**TO DO:**
Write down, unchanged, the entries from the first line through the line holding "(2048, 16), jnp.float32)". Include no other line.
(DATA EXCERPTS Opens)
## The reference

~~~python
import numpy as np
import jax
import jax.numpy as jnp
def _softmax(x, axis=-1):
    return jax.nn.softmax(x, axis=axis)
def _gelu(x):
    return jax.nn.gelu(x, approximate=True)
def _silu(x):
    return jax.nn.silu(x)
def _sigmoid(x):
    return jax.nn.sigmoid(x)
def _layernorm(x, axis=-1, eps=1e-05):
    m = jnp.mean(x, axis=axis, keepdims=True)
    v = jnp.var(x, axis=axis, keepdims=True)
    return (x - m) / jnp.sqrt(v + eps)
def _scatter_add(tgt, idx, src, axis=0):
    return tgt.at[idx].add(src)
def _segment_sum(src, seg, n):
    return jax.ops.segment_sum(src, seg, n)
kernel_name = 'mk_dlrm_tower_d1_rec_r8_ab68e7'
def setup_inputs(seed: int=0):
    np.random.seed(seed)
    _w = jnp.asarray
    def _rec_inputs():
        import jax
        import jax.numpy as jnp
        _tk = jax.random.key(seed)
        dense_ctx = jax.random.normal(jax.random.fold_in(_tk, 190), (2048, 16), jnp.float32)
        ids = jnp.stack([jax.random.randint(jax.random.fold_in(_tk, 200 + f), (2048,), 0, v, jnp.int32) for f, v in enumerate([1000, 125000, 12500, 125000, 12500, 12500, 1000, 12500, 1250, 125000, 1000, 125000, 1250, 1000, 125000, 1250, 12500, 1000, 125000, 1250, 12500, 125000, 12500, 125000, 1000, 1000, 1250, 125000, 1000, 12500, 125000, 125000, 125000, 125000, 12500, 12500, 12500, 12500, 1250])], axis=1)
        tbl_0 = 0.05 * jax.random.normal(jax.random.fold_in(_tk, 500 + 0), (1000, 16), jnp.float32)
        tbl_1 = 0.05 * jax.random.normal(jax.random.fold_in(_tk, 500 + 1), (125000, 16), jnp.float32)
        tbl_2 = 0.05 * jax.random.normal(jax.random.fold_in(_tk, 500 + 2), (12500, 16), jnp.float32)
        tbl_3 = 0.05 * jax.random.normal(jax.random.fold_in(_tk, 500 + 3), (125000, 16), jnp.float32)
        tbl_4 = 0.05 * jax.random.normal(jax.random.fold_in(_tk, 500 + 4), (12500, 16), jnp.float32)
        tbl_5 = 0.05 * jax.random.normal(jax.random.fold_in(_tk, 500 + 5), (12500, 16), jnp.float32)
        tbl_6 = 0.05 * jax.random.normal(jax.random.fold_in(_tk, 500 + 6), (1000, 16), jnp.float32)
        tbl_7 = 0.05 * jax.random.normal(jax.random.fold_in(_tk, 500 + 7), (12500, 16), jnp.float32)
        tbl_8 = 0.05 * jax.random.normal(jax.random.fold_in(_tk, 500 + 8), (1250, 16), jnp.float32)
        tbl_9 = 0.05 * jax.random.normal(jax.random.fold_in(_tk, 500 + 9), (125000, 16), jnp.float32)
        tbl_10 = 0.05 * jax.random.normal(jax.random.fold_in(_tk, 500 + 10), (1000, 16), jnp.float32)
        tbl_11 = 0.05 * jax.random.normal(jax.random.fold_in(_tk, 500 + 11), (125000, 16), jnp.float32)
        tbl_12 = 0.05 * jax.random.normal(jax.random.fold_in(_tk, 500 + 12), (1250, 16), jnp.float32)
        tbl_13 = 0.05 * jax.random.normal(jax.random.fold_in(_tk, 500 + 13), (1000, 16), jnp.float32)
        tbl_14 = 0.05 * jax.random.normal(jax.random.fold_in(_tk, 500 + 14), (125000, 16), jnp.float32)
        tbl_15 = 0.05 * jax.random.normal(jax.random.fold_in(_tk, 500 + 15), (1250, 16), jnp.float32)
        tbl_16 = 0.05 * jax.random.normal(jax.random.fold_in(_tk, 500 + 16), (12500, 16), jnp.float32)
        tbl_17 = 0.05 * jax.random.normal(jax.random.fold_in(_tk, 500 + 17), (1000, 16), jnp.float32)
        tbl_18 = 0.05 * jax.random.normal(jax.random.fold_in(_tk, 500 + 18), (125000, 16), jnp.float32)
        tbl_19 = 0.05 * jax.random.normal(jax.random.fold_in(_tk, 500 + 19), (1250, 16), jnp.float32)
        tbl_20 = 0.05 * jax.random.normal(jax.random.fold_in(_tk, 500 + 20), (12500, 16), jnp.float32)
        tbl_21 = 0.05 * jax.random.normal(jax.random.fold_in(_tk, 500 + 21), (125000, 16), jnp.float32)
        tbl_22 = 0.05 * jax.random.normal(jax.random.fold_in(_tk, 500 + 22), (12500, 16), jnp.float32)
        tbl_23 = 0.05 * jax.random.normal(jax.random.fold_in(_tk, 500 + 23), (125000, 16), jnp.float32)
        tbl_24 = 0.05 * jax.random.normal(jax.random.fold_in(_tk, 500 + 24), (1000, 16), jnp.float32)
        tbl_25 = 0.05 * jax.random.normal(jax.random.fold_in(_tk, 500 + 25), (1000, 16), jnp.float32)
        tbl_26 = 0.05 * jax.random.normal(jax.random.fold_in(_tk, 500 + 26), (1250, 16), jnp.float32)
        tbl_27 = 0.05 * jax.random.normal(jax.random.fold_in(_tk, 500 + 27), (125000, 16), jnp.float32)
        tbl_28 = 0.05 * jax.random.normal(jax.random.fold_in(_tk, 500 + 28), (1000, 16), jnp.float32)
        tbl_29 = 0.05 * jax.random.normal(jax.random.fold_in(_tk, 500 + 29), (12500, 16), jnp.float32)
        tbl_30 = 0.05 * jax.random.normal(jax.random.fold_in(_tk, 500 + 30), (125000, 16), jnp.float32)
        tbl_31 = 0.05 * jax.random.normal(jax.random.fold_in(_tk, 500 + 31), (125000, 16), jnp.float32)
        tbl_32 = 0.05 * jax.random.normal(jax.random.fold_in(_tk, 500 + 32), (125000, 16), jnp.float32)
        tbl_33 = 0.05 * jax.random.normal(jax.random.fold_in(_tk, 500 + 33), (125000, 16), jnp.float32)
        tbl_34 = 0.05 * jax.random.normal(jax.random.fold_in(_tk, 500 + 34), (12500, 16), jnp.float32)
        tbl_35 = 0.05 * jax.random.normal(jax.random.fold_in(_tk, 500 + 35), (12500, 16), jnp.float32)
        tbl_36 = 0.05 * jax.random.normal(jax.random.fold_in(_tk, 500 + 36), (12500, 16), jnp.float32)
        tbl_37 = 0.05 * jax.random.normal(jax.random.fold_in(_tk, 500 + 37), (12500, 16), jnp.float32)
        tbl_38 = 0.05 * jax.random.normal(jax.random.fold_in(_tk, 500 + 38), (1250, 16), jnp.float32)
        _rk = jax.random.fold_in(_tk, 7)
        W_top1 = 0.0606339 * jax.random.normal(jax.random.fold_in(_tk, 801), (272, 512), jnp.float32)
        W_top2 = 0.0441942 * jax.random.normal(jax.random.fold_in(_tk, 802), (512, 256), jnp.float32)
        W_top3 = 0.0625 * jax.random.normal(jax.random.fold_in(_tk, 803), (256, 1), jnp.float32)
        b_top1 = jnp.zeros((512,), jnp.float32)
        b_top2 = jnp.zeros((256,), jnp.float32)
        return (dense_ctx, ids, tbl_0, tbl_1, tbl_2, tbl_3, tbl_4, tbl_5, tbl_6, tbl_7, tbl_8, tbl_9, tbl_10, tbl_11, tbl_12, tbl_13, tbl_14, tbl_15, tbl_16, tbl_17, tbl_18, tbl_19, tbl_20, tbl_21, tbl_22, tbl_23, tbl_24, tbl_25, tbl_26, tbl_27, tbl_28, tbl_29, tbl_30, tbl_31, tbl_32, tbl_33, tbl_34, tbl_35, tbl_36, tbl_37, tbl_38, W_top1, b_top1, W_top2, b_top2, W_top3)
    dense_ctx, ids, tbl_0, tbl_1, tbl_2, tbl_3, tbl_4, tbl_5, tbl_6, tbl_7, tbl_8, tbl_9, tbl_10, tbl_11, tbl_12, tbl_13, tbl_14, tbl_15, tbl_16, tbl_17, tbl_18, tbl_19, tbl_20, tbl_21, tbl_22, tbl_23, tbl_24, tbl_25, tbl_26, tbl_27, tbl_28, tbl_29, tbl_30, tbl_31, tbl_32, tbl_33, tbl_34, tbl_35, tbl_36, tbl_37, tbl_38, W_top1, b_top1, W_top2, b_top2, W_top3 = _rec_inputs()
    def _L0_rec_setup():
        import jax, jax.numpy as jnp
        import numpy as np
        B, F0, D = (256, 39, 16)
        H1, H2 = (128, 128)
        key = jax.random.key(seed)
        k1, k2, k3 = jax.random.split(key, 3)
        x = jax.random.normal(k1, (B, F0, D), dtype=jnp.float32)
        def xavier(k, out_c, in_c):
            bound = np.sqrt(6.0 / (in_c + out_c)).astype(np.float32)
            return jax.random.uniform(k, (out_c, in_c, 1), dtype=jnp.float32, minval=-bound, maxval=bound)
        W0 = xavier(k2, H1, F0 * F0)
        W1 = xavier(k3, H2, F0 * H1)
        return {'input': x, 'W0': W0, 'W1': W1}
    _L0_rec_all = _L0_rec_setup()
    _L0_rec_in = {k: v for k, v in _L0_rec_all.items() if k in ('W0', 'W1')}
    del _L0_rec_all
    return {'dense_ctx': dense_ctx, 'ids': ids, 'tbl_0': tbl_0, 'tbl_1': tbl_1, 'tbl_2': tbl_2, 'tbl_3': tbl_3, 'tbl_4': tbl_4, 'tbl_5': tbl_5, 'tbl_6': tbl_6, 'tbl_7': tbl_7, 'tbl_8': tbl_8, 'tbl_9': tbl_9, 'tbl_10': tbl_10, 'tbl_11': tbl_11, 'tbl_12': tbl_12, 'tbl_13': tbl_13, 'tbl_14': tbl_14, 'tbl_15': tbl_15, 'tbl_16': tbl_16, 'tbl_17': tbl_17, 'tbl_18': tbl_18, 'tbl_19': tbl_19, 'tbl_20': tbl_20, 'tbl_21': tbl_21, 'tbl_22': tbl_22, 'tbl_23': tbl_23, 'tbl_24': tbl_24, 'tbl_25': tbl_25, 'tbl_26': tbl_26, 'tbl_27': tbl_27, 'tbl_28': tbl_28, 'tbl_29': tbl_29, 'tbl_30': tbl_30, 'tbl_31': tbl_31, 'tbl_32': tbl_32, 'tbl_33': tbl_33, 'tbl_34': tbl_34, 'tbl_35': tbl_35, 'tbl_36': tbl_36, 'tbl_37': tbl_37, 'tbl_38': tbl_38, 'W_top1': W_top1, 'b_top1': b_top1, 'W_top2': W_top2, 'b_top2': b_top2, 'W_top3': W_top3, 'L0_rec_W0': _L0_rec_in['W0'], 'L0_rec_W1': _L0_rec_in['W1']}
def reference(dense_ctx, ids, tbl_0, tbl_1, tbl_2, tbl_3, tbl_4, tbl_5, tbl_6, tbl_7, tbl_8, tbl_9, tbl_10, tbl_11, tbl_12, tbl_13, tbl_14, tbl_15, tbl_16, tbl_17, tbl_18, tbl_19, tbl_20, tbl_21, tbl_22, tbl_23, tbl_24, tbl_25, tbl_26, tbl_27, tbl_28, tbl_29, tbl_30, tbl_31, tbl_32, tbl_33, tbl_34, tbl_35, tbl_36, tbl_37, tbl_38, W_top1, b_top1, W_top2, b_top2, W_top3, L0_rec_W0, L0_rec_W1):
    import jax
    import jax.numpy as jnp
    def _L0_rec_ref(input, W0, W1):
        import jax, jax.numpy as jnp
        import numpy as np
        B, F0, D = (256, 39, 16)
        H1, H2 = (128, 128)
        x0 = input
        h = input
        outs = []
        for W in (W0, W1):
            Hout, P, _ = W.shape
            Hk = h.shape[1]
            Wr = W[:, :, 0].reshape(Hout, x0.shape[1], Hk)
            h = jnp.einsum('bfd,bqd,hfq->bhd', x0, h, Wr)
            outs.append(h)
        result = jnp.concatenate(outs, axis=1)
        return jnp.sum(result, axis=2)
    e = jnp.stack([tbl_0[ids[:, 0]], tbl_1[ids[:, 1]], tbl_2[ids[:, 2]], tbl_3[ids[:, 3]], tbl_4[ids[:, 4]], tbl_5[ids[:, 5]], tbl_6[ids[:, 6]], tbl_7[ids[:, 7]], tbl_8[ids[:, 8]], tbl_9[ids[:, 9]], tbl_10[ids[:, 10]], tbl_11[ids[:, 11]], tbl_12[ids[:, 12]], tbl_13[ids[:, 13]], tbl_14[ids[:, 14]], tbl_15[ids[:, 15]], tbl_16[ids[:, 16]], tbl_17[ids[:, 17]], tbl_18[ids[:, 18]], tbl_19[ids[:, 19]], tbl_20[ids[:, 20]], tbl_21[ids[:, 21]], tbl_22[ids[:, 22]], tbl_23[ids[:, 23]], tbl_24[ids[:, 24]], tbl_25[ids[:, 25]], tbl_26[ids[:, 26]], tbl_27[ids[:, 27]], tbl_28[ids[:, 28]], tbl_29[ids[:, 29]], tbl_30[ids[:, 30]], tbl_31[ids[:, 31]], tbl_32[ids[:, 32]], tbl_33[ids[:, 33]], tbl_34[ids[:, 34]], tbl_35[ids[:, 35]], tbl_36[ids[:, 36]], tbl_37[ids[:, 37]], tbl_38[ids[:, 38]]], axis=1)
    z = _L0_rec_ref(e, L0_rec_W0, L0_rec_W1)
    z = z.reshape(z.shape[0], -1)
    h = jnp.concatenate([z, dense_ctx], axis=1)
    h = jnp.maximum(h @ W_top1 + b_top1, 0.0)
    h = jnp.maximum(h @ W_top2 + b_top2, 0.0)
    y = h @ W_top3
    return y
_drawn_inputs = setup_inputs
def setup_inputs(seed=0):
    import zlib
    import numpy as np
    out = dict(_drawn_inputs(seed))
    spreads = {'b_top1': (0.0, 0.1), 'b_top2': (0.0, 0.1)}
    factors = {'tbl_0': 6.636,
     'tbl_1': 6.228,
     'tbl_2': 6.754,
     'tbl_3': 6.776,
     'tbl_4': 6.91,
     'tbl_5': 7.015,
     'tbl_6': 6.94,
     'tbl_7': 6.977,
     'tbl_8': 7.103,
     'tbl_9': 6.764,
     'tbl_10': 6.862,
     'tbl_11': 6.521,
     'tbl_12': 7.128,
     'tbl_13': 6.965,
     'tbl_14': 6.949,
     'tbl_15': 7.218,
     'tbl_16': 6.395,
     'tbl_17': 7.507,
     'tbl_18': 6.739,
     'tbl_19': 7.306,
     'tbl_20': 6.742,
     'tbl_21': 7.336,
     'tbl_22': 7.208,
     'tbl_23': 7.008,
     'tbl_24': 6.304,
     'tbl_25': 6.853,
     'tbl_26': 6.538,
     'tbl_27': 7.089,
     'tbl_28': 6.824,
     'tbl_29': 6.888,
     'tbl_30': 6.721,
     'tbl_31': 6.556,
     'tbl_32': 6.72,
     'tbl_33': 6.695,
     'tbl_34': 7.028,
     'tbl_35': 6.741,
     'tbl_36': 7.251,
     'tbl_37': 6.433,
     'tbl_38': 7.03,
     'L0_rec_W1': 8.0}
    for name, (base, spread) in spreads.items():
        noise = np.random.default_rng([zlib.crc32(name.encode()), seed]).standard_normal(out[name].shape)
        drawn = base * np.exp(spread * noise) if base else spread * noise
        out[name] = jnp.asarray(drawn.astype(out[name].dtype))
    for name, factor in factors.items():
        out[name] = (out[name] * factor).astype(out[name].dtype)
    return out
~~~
(DATA EXCERPTS Closes)
**COMPLETED TASK:**
## The reference

~~~python
import numpy as np
import jax
import jax.numpy as jnp
def _softmax(x, axis=-1):
    return jax.nn.softmax(x, axis=axis)
def _gelu(x):
    return jax.nn.gelu(x, approximate=True)
def _silu(x):
    return jax.nn.silu(x)
def _sigmoid(x):
    return jax.nn.sigmoid(x)
def _layernorm(x, axis=-1, eps=1e-05):
    m = jnp.mean(x, axis=axis, keepdims=True)
    v = jnp.var(x, axis=axis, keepdims=True)
    return (x - m) / jnp.sqrt(v + eps)
def _scatter_add(tgt, idx, src, axis=0):
    return tgt.at[idx].add(src)
def _segment_sum(src, seg, n):
    return jax.ops.segment_sum(src, seg, n)
kernel_name = 'mk_dlrm_tower_d1_rec_r8_ab68e7'
def setup_inputs(seed: int=0):
    np.random.seed(seed)
    _w = jnp.asarray
    def _rec_inputs():
        import jax
        import jax.numpy as jnp
        _tk = jax.random.key(seed)
        dense_ctx = jax.random.normal(jax.random.fold_in(_tk, 190), (2048, 16), jnp.float32)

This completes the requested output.